Making Space for a Politics of the People

Yarrow Love
The Khôra Project
Published in
4 min readApr 9, 2020
Photo by Jaredd Craig on Unsplash

The lesson of reading that deconstructionism gives the reader prepares for us the archetype of a communal literary praxis of reading and writing in the open. This reading “in the open” will mean mapping relationships between texts and contributing our own writing within a common textual field in a virtual mediaspace. This critical practice will give us a way to get our thinking together and so has the potential of empowering everyone to leap into the deliberative work of self-government. It is the opening of political space that the Khora Project is concerned with, because having the political space for communities to come together and to learn together and to express themselves together yet in their differences and dissensus, this is the promise of democracy: for all this expressive liberty of the people to really have a say and enter into and engage with the political process in a meaningful and effective way.

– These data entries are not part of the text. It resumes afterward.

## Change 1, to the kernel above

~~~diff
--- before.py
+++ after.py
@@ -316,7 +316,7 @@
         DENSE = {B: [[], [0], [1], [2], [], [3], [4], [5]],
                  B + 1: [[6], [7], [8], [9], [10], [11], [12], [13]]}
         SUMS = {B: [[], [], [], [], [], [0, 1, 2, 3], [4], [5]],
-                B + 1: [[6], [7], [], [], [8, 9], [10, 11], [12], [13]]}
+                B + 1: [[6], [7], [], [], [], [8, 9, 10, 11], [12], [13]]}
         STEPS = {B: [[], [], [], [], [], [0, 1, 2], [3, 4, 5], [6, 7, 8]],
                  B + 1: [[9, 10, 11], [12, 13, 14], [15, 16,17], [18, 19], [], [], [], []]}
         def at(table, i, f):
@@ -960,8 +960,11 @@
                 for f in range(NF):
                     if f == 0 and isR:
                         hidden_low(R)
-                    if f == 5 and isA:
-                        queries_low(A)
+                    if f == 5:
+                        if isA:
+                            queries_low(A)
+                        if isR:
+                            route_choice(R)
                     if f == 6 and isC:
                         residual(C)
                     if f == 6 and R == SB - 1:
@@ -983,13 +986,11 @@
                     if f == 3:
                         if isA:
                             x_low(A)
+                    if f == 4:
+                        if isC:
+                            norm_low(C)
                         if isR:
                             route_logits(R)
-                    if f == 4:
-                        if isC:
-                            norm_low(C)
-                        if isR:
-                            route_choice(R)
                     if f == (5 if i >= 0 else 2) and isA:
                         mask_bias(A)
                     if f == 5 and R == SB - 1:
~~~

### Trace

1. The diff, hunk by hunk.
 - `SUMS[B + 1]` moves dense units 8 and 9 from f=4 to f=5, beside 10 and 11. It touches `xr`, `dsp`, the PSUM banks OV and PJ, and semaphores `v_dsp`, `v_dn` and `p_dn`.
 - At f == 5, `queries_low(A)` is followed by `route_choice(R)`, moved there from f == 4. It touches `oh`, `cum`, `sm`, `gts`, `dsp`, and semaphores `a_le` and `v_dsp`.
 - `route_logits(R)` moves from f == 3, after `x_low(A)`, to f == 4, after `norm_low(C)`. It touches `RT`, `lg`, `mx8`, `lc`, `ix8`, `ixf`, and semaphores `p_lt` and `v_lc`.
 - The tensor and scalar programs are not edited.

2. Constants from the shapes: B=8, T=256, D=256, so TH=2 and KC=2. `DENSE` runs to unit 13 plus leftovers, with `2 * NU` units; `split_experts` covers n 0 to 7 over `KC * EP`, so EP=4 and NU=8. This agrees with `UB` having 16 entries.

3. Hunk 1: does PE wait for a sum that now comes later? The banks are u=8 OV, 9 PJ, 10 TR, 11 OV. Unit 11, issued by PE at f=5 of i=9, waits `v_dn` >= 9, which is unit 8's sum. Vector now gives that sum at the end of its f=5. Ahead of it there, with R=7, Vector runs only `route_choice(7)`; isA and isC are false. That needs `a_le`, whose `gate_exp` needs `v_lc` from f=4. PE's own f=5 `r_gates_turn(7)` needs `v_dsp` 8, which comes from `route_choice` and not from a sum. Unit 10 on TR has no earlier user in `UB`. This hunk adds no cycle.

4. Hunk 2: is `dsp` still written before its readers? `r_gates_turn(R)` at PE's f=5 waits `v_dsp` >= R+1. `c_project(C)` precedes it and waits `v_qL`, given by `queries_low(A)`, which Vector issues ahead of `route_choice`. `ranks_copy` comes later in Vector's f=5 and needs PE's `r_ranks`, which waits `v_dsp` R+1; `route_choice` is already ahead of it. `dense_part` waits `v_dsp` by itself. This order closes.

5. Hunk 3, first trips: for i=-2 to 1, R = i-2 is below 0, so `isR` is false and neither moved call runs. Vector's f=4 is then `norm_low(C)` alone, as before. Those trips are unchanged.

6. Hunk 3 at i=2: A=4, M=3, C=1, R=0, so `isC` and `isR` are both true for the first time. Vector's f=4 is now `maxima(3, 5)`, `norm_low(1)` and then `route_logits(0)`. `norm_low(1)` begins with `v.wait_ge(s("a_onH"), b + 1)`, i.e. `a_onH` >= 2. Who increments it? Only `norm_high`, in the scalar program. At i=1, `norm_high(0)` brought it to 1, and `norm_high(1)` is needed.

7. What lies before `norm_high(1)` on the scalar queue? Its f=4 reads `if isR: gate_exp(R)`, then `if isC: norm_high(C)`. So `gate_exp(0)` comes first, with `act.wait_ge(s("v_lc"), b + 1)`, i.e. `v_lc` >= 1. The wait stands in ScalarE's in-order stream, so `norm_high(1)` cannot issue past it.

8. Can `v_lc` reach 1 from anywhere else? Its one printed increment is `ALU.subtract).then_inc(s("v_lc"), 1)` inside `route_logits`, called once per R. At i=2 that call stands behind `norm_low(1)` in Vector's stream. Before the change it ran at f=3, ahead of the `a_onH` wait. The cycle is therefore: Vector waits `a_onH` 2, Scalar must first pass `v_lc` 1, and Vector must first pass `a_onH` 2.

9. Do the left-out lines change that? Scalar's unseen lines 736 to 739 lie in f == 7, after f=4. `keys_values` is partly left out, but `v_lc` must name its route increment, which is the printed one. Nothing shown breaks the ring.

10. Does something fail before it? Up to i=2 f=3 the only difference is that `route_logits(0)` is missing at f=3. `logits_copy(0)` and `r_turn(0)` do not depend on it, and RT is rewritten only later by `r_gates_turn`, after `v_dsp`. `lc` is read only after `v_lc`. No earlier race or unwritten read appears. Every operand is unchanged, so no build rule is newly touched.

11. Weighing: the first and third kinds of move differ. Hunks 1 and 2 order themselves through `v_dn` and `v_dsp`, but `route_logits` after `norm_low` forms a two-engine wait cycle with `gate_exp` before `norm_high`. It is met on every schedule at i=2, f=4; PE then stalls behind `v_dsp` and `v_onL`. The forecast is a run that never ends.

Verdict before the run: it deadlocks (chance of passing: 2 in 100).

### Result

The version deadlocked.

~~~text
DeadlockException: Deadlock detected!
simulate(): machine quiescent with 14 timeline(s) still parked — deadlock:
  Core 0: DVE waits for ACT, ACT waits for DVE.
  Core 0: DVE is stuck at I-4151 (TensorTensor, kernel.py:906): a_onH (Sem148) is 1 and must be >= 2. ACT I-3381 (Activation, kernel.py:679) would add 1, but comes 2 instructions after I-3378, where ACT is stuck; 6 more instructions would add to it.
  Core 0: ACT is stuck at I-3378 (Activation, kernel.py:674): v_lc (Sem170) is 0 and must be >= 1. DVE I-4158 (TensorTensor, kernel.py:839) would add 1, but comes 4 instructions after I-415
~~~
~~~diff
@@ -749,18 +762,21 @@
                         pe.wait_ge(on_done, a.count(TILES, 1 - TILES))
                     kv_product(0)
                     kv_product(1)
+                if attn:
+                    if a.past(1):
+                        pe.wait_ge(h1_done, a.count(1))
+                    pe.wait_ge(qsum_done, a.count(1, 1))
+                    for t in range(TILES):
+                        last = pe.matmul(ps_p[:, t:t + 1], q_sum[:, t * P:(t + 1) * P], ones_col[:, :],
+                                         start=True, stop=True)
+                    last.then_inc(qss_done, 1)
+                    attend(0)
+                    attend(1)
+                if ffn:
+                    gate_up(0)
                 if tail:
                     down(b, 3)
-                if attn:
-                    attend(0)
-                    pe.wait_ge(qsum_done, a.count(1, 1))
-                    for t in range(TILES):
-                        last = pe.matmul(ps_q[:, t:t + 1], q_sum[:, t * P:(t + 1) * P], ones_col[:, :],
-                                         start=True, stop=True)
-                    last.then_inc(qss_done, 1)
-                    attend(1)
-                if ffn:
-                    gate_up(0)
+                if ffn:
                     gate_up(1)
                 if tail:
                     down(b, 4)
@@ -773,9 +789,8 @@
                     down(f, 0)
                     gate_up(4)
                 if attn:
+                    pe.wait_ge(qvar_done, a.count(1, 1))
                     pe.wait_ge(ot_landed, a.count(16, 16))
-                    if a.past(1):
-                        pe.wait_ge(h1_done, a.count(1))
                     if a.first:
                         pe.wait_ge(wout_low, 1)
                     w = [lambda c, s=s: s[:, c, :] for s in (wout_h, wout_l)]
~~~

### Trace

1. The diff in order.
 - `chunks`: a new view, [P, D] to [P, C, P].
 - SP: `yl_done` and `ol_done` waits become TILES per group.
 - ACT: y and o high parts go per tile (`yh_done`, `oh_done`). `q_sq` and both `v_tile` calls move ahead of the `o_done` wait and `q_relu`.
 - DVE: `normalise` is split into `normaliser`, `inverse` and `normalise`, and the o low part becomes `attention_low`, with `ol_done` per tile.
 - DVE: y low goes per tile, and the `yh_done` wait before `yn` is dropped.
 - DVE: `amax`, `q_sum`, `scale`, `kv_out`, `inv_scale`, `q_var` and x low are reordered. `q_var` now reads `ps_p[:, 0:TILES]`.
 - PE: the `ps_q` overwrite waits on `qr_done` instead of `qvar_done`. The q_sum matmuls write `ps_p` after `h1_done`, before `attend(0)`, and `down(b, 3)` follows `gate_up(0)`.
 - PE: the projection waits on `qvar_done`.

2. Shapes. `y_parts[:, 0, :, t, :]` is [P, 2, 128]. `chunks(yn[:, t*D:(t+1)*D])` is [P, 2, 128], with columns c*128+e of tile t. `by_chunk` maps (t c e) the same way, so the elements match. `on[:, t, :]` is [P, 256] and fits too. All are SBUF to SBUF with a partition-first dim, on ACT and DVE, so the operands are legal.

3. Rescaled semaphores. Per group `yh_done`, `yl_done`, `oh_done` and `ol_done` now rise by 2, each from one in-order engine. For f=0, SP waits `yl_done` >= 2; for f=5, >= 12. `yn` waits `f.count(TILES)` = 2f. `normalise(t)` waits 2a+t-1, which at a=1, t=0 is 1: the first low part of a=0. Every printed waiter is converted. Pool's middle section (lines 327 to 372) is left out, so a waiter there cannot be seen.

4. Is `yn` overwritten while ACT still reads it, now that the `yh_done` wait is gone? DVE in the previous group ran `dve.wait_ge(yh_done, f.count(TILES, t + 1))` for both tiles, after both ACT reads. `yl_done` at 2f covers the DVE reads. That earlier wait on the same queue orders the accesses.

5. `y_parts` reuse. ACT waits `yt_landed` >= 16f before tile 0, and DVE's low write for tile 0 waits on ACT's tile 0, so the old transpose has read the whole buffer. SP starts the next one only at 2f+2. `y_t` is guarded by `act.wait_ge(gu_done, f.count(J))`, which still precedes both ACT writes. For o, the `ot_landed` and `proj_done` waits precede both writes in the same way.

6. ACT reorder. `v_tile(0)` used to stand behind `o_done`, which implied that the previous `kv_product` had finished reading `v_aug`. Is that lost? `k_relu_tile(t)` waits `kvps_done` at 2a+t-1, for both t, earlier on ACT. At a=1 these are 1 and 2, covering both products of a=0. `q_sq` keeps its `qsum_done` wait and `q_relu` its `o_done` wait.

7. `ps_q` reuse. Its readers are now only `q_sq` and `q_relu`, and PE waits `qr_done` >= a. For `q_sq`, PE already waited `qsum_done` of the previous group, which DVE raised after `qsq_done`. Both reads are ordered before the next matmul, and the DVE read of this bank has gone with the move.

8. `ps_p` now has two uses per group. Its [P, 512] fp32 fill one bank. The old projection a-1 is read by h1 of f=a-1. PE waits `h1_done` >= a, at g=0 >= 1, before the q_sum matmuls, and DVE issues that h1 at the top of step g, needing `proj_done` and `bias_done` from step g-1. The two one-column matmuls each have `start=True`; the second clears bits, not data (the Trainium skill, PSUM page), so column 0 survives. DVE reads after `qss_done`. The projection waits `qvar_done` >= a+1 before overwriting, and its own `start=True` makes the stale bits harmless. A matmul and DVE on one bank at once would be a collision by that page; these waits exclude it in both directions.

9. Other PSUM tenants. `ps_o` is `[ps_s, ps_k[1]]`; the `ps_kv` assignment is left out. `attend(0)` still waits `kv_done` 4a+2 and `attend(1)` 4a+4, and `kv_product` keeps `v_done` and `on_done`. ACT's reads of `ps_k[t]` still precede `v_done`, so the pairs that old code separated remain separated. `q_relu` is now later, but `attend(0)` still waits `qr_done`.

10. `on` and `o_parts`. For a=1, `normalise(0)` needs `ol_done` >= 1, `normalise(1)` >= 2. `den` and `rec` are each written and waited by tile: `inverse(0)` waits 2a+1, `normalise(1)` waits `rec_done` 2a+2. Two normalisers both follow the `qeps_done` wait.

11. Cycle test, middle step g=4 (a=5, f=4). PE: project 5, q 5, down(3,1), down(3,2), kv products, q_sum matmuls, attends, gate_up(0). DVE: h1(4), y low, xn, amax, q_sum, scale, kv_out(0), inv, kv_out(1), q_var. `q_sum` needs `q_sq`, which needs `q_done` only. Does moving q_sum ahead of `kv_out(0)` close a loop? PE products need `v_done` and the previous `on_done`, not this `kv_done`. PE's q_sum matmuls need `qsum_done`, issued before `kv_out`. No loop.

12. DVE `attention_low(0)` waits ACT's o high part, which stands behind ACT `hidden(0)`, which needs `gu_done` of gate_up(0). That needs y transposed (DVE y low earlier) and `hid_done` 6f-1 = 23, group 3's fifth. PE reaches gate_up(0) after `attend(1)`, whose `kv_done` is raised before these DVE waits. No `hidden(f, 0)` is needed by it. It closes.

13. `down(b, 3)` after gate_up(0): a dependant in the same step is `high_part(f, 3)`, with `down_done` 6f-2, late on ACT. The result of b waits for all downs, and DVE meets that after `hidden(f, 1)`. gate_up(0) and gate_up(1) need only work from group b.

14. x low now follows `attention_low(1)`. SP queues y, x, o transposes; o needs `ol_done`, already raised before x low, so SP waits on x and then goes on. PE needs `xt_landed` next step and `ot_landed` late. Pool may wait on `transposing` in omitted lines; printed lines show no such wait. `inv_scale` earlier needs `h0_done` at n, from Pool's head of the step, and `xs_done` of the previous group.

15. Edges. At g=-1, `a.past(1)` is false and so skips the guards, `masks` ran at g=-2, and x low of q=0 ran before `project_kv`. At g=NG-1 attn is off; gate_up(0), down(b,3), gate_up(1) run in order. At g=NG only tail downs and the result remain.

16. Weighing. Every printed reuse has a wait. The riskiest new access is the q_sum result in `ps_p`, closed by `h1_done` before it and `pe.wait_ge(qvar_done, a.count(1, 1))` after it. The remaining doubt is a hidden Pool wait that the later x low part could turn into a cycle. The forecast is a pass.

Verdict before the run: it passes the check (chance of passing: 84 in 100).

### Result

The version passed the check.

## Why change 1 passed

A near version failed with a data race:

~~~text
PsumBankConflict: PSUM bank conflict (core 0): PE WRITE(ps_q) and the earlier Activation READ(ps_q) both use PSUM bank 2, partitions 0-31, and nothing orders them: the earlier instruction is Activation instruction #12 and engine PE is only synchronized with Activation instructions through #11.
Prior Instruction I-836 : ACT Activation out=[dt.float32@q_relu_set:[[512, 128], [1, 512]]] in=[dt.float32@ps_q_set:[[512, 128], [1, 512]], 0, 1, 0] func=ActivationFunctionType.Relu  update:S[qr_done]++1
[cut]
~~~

The Khora Project is an initiative that was discovered more or less, growing vivaciously, daringly out of deconstructionist thought, demanding to be transplanted into the sphere of political activity. Deconstructionism aspires, Derrida tells us, “to something more consequential, to change things and to intervene [ . . . ] in what one calls the cité, the polis, and more generally the world.” ¹ The Khora Project shares this sense of urgency for an intervention of critical and creative thought in the political process and seeks to make a way for all manner of human insight to enter into “politics”, which is basically “the place in which, by which it should be possible to decide something.” ² This possibility of engaging in political decision-making means first of all having access to a political place and formally entering oneself there into the polis, having the power to do so. And this possibility of voicing oneself in politics and engaging there means this “place” for the people must be mutable and ready to receive that voice and every voice into its process.

The ethos of this fictional place that is yet to come is characterized by its liquidity of conversational affiliation, which flows here and there, which loves the ongoing play of interactive diversity, mutual exploration, and learning together, which teaches the practice of taking by turns the alternation of listening and of speaking, which honors communication, reciprocity, and creativity, which desires the hearty conspiracy of all and everyone to be free to exchange ideas and feelings in the open in the spirit of friendship and in the name of democracy.

We must prepare such a place for a politics to come that is of the people, a politics of coming together in our differences — this politics which has until now been denied, relegated to journals and to the streets! But now we must make for ourselves a political home that belongs to the people, another political place where all people are welcome, a common place where we can orient and interpret our political performances and recycle what was sounded in the street and at the podium and in the classroom, to compost what was composed and expressed back into a deliberative praxis of reading, deconstructing, decomposing, interpreting, carefully digesting and drawing nutrition from those readings so to produce formidable meanings. We do not suggest that we abandon traditional democratic practices such as protest or writing in the traditional sense or anything people have ever done before to express themselves. The Khora Project promotes the invention of a new sphere of political and cultural techne that opens a common, interpretive context for all we have said and meant.³ In the spirit of creativity that is natural to democracy, we envision an evolutionary development in our democratic technique and cultural practice that uplifts our many voices for a more intelligent and beautiful politics of the people. Opening this political space for the people is necessary. We must self-authorize, establish, collectively own, and practice in this deliberative commons where we stage an ongoing praxis of democratic expression, conversation, interpretation, and co-authorship.

Preparing to open such public space in “the commons” for our democratic praxis is essential to this vision of a politics of the people. This is why we call our project by the name “khora”, which literally means a “place” or “receptacle”, that space that opens to receive any forms of expression, any genre. The Khora is a myth as much as an applicable possibility. The khora is like paper, that neutral receptivity that opens to receive any and all inscriptions on itself; it is the universal pre-text, the “imprint-bearer” that gives place to all authorship, all expression without discrimination or preconception.⁴ We must create such a place first of all and come together there so that we may write and think and learn and decide for ourselves what we understand about our world and what we will for its co-creation.

1: Jacques Derrida, “Force of Law: The ‘Mystical Foundation of Authority,’” Deconstruction and the Possibility of Justice, eds. Drucilla Cornell, Machael Rosenfeld, and David Gray Carloson (New York: Routledge, 1992): 8–9.

2: Jean-Luc Nancy in interview: The Techno-Economical Machinery (2016).

3: The “context” that we propose will be expressed clearly later in the work. In brief, this context where we can collect and orient our media and our democratic “voices”, the khora is an intertextual relational mediaspace and an application, a way of exploring that space by collaborative interpretation and contextualization — this is the praxis of reading and writing in the open, in the khora, a practice of navigating and mapping intertextual relationships. The khora is the place to come for writing critically over and between other texts. That bringing together of texts and knowing subjects is what makes this space conversational and inspires the thought of “literary democracy”.

4: Jacques Derrida, “Khôra,” in On the Name; trans. Thomas Dutoit, (1995): 93–95.